Extracted data entries
[Start of section]

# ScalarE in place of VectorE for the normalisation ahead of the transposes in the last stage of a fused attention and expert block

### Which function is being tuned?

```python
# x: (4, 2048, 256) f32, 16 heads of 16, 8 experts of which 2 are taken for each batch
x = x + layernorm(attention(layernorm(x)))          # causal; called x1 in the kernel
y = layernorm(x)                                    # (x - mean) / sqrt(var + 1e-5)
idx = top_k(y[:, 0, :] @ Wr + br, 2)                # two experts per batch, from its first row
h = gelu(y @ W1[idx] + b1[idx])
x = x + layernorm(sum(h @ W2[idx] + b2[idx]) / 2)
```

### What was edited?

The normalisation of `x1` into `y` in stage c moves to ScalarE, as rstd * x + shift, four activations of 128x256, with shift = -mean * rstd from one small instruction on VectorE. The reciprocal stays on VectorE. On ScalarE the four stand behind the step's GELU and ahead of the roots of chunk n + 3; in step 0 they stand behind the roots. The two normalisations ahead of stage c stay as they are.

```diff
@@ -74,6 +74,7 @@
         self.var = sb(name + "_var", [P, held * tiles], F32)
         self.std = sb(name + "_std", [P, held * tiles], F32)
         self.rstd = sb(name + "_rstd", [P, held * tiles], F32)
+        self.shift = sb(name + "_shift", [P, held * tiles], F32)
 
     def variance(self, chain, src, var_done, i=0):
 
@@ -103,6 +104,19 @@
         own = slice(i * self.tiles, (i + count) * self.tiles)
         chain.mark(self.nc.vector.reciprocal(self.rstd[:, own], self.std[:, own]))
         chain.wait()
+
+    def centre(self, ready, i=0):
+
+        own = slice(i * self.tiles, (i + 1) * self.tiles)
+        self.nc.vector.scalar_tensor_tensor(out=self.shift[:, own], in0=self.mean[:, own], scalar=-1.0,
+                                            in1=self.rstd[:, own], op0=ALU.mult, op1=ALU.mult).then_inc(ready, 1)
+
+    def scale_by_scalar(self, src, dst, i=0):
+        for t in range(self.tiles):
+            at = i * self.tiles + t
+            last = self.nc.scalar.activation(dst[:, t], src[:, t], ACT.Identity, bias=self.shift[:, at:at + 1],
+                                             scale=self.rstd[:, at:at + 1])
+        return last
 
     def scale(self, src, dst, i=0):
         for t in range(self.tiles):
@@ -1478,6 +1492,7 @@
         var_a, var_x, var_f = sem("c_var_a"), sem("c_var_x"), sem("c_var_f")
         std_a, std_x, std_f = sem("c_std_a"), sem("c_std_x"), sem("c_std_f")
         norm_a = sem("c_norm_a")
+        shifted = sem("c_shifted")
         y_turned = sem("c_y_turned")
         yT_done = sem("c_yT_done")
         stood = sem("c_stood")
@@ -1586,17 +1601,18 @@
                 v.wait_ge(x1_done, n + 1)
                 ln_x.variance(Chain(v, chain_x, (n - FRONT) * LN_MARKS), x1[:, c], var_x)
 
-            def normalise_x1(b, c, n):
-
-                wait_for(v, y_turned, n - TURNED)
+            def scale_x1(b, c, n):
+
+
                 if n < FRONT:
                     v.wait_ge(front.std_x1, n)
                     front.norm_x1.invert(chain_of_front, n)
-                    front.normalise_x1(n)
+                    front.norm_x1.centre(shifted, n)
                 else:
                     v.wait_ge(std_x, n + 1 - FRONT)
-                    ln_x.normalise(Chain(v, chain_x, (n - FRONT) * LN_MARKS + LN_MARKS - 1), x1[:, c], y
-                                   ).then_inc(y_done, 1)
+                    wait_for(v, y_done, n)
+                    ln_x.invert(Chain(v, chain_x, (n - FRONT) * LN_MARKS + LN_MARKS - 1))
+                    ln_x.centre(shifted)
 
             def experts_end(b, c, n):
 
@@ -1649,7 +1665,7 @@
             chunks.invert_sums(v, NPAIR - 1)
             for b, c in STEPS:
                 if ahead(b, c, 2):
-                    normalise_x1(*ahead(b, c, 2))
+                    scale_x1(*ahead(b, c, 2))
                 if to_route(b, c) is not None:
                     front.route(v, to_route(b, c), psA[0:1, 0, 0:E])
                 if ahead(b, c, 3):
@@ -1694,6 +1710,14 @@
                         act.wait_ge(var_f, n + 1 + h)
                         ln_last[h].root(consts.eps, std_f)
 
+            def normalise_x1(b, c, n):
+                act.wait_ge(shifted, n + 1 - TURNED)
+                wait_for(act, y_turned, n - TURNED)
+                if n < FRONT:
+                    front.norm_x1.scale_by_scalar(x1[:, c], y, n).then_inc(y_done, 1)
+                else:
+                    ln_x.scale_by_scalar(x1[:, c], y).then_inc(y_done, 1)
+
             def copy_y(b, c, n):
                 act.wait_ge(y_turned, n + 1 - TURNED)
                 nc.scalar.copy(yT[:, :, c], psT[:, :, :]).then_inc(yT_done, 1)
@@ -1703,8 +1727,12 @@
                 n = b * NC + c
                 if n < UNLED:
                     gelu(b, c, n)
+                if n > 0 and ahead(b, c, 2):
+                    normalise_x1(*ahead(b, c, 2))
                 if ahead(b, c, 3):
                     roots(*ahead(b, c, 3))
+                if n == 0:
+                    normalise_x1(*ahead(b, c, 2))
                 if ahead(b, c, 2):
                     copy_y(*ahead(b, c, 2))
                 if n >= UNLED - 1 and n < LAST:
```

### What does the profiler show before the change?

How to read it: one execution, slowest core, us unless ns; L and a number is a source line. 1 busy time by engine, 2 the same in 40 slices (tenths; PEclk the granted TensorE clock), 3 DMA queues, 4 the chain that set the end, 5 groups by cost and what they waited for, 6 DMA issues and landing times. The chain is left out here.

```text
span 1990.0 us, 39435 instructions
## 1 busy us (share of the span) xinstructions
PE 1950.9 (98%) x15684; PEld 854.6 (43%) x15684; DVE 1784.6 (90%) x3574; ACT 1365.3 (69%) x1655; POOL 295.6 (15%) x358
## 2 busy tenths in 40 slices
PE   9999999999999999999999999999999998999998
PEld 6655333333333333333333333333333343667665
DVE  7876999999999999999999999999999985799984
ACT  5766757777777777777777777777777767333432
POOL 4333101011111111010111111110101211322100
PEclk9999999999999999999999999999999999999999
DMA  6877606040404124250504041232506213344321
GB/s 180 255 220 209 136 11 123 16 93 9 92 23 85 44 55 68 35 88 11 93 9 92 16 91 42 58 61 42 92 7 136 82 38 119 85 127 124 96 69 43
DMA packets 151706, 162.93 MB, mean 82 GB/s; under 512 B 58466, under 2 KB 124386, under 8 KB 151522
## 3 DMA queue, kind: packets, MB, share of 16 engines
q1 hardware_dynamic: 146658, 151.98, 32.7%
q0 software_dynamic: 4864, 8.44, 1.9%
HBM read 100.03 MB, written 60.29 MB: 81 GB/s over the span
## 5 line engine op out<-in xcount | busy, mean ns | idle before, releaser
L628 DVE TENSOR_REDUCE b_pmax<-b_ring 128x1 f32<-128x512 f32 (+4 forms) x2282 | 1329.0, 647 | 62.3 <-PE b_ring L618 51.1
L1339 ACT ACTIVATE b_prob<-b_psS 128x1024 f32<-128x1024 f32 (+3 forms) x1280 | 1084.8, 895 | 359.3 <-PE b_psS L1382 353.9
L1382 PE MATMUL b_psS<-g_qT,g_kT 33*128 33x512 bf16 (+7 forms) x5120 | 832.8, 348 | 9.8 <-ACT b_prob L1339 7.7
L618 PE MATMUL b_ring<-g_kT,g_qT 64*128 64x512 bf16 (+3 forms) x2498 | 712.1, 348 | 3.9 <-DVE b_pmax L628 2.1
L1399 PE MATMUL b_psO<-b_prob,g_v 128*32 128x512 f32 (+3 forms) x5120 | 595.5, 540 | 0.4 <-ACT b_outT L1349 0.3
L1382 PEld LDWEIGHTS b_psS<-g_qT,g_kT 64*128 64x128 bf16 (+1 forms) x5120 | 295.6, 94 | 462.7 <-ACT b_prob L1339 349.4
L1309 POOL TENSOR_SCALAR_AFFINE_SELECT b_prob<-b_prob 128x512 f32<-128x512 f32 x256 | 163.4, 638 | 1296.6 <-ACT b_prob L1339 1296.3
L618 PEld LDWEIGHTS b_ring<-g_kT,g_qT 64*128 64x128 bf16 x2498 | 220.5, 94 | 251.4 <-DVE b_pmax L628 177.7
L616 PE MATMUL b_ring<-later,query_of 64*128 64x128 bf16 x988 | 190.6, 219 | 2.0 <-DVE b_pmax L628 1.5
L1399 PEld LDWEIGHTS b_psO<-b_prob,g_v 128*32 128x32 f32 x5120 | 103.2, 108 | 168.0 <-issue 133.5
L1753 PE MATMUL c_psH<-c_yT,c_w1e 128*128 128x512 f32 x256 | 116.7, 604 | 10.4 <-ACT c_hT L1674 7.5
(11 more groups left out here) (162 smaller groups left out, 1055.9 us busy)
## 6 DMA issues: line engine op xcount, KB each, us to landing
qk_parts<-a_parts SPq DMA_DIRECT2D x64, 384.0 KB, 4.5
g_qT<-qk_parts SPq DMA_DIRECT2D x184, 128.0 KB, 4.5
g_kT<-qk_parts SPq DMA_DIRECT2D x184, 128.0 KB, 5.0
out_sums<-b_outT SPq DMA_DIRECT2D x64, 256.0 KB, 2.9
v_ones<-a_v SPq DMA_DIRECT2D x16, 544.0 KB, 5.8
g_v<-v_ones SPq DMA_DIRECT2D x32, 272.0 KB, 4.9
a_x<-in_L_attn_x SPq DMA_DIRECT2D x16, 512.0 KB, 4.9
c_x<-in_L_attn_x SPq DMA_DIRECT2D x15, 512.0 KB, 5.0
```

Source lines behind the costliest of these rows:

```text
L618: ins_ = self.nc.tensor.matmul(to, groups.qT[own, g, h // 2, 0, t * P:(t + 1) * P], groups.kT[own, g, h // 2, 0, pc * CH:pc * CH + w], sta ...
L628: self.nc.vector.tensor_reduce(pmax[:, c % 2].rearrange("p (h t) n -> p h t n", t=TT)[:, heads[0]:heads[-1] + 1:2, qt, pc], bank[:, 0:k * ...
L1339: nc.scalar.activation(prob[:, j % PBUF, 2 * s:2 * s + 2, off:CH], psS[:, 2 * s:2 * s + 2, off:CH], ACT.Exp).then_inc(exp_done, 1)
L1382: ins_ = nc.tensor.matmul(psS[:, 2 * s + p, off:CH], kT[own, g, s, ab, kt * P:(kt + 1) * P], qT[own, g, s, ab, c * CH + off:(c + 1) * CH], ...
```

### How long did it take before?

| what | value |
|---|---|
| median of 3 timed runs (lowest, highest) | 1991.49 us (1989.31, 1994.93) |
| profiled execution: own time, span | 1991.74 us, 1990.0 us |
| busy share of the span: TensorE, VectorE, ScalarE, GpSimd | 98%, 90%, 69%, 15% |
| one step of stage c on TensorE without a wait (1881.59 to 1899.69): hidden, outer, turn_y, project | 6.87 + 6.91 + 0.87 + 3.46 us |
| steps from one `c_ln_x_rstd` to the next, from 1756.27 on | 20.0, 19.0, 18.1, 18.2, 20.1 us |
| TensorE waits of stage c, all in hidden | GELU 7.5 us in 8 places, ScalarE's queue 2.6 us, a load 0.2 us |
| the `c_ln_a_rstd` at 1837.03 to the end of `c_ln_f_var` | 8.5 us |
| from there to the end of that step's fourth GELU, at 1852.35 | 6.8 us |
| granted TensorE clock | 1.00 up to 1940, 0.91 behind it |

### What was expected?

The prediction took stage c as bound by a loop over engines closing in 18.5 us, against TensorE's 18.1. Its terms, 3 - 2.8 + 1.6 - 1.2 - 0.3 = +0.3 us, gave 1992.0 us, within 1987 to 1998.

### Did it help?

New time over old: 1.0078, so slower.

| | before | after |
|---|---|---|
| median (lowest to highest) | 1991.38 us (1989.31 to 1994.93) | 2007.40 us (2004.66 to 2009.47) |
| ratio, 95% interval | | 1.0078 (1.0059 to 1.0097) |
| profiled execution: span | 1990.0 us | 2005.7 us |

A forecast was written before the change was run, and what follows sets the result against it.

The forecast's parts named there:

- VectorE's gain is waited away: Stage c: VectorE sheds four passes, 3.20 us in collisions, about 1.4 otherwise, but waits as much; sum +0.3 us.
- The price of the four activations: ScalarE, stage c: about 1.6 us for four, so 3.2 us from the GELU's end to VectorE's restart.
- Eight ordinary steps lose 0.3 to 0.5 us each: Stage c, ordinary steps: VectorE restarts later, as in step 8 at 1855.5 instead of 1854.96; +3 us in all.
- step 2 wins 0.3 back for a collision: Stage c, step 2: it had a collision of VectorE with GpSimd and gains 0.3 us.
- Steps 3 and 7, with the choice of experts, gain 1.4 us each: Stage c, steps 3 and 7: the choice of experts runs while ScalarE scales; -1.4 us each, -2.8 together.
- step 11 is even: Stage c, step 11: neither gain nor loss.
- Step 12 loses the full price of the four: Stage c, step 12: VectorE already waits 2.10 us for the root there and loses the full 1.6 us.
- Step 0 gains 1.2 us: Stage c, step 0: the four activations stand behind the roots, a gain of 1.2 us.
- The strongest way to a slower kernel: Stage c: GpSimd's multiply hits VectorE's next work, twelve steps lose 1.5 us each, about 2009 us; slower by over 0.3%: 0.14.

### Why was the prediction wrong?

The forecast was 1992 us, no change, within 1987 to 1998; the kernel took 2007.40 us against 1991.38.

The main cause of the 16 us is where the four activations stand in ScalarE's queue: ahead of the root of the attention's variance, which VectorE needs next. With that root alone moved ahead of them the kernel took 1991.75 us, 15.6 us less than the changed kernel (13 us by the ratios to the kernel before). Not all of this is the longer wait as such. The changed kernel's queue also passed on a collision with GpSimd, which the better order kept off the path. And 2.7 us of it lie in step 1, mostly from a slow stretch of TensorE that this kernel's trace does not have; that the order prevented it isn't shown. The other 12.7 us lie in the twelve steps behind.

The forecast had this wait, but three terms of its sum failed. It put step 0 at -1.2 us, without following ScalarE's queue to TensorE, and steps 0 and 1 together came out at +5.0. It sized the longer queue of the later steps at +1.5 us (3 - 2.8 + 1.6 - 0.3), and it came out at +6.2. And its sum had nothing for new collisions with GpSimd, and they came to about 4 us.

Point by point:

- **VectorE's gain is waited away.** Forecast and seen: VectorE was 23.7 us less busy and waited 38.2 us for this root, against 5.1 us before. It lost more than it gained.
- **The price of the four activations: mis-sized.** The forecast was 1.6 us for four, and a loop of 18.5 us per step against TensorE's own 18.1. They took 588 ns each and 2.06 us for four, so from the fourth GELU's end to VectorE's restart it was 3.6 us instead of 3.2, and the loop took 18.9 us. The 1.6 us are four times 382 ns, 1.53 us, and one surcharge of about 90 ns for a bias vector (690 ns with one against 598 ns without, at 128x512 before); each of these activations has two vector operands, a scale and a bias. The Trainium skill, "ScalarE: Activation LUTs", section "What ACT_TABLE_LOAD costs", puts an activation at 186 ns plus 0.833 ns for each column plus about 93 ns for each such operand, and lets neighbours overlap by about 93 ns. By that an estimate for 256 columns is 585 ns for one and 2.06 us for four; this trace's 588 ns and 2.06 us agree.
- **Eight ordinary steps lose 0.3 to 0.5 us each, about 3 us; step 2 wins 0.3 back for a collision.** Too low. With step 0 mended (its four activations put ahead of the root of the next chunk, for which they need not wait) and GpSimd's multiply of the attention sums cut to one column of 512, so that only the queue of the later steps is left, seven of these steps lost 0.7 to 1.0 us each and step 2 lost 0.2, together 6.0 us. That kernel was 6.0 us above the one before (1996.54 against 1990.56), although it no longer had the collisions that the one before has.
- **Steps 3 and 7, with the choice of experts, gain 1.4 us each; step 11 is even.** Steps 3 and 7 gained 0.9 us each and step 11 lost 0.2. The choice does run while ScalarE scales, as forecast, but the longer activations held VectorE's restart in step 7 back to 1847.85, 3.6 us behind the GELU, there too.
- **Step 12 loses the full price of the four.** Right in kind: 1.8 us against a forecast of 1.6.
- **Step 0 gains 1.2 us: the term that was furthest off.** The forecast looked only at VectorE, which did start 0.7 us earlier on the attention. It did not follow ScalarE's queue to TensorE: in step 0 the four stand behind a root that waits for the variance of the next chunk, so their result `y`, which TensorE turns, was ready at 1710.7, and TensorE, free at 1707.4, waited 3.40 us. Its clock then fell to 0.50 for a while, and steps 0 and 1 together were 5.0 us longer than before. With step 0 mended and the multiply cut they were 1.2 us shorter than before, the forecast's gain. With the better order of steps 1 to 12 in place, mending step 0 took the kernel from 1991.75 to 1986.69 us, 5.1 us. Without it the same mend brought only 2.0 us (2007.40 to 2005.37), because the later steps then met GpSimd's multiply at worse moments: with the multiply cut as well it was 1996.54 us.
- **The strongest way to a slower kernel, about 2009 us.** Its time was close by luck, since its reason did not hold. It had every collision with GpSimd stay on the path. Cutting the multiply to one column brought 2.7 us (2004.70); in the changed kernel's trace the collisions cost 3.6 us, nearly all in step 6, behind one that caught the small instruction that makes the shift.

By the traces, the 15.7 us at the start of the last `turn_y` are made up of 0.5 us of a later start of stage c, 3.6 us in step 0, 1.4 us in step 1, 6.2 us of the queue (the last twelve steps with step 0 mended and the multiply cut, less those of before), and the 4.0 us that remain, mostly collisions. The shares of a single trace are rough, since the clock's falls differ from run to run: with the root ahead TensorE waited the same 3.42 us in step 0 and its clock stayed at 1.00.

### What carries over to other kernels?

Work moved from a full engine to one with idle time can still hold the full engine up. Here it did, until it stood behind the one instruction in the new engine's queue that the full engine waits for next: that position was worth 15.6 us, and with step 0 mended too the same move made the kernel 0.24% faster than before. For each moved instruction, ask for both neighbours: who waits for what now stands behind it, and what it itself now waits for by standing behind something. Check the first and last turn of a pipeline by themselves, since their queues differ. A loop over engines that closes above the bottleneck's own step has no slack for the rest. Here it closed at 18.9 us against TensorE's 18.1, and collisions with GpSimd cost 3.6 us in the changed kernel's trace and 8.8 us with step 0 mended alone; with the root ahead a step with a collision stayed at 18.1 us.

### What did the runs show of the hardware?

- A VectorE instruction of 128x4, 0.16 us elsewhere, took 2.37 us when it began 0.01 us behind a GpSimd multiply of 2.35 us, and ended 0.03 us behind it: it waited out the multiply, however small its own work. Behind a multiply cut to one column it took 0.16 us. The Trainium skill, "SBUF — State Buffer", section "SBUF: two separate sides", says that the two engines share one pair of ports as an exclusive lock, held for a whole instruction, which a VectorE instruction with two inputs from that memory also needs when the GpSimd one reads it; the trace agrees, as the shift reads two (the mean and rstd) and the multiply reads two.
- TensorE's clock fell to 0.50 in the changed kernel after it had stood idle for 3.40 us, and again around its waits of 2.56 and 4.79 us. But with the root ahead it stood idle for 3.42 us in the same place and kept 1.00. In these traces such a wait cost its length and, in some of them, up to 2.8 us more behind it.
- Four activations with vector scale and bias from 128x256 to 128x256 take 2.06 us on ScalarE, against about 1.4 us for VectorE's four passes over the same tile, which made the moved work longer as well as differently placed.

[End of section]

All lines above from the line with "- step 11 is" through the line with "- Step 0 gains", both included, are to be set down exactly, with nothing else.

- step 11 is even: Stage c, step 11: neither gain nor loss.
- Step 12 loses the full price of the four: Stage c, step 12: VectorE already waits 2.10 us for the root there and loses the full 1.6 us.
- Step 0 gains 1.2 us: Stage c, step 0: the four activations stand behind the roots, a gain of 1.2 us.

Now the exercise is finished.